Reproduce exactly, and only, the lines below from the one containing "-16) + FRONT_STEPS[7:]" through the one containing "-20) + FRONT_STEPS[4:]".

═════ Data under study ═════

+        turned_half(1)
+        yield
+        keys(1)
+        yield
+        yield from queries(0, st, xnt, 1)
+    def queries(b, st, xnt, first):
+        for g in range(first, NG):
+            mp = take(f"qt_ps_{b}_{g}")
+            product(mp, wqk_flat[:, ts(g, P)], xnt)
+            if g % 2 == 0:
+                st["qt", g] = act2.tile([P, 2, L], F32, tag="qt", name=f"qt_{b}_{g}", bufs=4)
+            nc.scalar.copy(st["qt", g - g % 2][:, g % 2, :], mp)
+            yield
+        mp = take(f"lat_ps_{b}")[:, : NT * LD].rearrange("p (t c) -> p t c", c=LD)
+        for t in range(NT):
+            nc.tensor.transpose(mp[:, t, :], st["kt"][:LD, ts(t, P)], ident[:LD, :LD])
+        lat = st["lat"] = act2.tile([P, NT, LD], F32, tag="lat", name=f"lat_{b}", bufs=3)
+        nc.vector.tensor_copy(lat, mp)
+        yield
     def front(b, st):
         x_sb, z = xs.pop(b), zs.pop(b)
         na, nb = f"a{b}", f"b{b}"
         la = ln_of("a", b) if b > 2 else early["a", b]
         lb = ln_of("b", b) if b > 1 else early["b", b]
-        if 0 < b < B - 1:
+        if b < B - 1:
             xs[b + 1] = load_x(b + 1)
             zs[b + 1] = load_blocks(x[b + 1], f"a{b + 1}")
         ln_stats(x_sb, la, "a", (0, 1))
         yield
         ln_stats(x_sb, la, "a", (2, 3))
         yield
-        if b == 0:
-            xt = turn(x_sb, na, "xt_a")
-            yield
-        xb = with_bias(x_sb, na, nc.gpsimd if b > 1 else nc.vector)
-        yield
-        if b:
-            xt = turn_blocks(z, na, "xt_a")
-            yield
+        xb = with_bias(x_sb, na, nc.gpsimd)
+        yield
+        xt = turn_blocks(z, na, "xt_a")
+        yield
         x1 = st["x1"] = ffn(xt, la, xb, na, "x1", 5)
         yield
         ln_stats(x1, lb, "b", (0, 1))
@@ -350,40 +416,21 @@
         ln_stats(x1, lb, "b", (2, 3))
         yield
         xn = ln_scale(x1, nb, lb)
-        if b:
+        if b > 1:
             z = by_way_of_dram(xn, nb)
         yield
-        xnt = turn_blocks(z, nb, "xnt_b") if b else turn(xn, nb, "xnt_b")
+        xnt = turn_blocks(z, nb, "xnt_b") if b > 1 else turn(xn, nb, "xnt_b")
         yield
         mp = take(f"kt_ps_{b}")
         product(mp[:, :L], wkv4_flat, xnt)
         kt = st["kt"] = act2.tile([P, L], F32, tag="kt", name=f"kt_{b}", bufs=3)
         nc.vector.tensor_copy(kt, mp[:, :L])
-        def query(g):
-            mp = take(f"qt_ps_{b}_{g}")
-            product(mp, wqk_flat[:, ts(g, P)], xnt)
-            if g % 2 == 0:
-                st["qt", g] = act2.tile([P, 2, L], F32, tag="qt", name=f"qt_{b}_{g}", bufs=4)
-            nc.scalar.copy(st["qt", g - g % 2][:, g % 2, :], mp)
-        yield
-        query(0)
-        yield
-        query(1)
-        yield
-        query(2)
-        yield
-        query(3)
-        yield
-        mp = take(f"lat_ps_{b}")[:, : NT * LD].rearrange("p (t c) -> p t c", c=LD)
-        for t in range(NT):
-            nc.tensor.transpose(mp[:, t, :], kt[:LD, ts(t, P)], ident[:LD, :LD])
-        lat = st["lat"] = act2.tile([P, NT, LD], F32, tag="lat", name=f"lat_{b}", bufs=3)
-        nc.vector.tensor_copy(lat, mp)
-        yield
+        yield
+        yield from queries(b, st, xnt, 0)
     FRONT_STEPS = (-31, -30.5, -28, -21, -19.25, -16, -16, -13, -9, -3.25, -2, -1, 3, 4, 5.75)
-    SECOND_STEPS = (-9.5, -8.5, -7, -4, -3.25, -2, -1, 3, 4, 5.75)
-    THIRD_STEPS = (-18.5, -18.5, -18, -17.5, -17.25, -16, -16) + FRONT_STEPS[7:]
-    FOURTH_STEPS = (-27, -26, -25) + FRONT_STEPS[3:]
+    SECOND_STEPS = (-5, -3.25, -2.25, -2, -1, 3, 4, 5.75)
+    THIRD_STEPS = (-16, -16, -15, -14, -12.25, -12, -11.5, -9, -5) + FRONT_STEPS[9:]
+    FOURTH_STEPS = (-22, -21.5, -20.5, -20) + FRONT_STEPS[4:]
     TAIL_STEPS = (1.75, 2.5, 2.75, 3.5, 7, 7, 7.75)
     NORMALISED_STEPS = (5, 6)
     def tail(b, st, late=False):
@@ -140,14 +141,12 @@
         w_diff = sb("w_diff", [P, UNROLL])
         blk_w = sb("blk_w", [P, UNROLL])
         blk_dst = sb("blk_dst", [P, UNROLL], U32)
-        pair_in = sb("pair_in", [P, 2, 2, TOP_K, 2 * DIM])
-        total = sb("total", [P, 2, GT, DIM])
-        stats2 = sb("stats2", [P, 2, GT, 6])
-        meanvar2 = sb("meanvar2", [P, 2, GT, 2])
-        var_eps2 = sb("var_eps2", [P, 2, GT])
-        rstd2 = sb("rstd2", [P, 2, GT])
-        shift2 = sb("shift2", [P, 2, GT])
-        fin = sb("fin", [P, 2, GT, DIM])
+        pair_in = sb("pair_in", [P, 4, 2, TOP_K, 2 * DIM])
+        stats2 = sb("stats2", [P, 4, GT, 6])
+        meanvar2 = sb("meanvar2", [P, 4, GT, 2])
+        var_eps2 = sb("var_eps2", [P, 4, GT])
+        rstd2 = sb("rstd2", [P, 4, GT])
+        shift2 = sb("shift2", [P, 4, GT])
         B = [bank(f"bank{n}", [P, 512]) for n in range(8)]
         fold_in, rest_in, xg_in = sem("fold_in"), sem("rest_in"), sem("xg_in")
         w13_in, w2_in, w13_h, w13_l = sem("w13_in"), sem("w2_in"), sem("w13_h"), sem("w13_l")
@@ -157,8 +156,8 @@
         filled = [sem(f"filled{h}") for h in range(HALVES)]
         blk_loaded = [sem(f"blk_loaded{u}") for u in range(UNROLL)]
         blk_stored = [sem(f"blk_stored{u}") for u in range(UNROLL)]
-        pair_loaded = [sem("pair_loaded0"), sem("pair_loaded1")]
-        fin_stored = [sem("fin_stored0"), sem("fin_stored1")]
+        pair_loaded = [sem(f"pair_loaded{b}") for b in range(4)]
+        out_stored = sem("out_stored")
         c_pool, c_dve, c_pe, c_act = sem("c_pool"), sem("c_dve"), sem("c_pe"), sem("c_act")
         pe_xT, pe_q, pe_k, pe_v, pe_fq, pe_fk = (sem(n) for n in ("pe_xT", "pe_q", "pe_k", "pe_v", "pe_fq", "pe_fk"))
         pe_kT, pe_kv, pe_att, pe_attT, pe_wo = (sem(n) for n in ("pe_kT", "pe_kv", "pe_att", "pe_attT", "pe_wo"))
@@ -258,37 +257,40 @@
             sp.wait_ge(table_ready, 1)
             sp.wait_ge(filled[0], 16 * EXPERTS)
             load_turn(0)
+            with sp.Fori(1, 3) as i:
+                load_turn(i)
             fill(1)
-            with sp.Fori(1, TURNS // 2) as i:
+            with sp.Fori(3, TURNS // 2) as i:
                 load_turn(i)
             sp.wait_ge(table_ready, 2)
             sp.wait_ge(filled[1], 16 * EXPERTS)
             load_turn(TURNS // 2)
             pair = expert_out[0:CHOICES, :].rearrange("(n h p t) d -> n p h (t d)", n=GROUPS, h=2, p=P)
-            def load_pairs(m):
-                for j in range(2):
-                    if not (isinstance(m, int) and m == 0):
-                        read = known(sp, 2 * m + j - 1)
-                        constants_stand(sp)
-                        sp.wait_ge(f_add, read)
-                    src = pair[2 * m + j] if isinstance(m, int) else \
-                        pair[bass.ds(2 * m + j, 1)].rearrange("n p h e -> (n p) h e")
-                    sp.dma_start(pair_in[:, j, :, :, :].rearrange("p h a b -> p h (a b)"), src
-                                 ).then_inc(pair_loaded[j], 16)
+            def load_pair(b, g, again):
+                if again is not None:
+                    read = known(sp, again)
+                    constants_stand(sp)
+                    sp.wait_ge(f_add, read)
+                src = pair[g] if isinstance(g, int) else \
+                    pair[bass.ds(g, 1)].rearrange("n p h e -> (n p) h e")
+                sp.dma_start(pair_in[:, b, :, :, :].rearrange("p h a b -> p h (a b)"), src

═════

## Result
-    THIRD_STEPS = (-18.5, -18.5, -18, -17.5, -17.25, -16, -16) + FRONT_STEPS[7:]
-    FOURTH_STEPS = (-27, -26, -25) + FRONT_STEPS[3:]
+    SECOND_STEPS = (-5, -3.25, -2.25, -2, -1, 3, 4, 5.75)
+    THIRD_STEPS = (-16, -16, -15, -14, -12.25, -12, -11.5, -9, -5) + FRONT_STEPS[9:]
+    FOURTH_STEPS = (-22, -21.5, -20.5, -20) + FRONT_STEPS[4:]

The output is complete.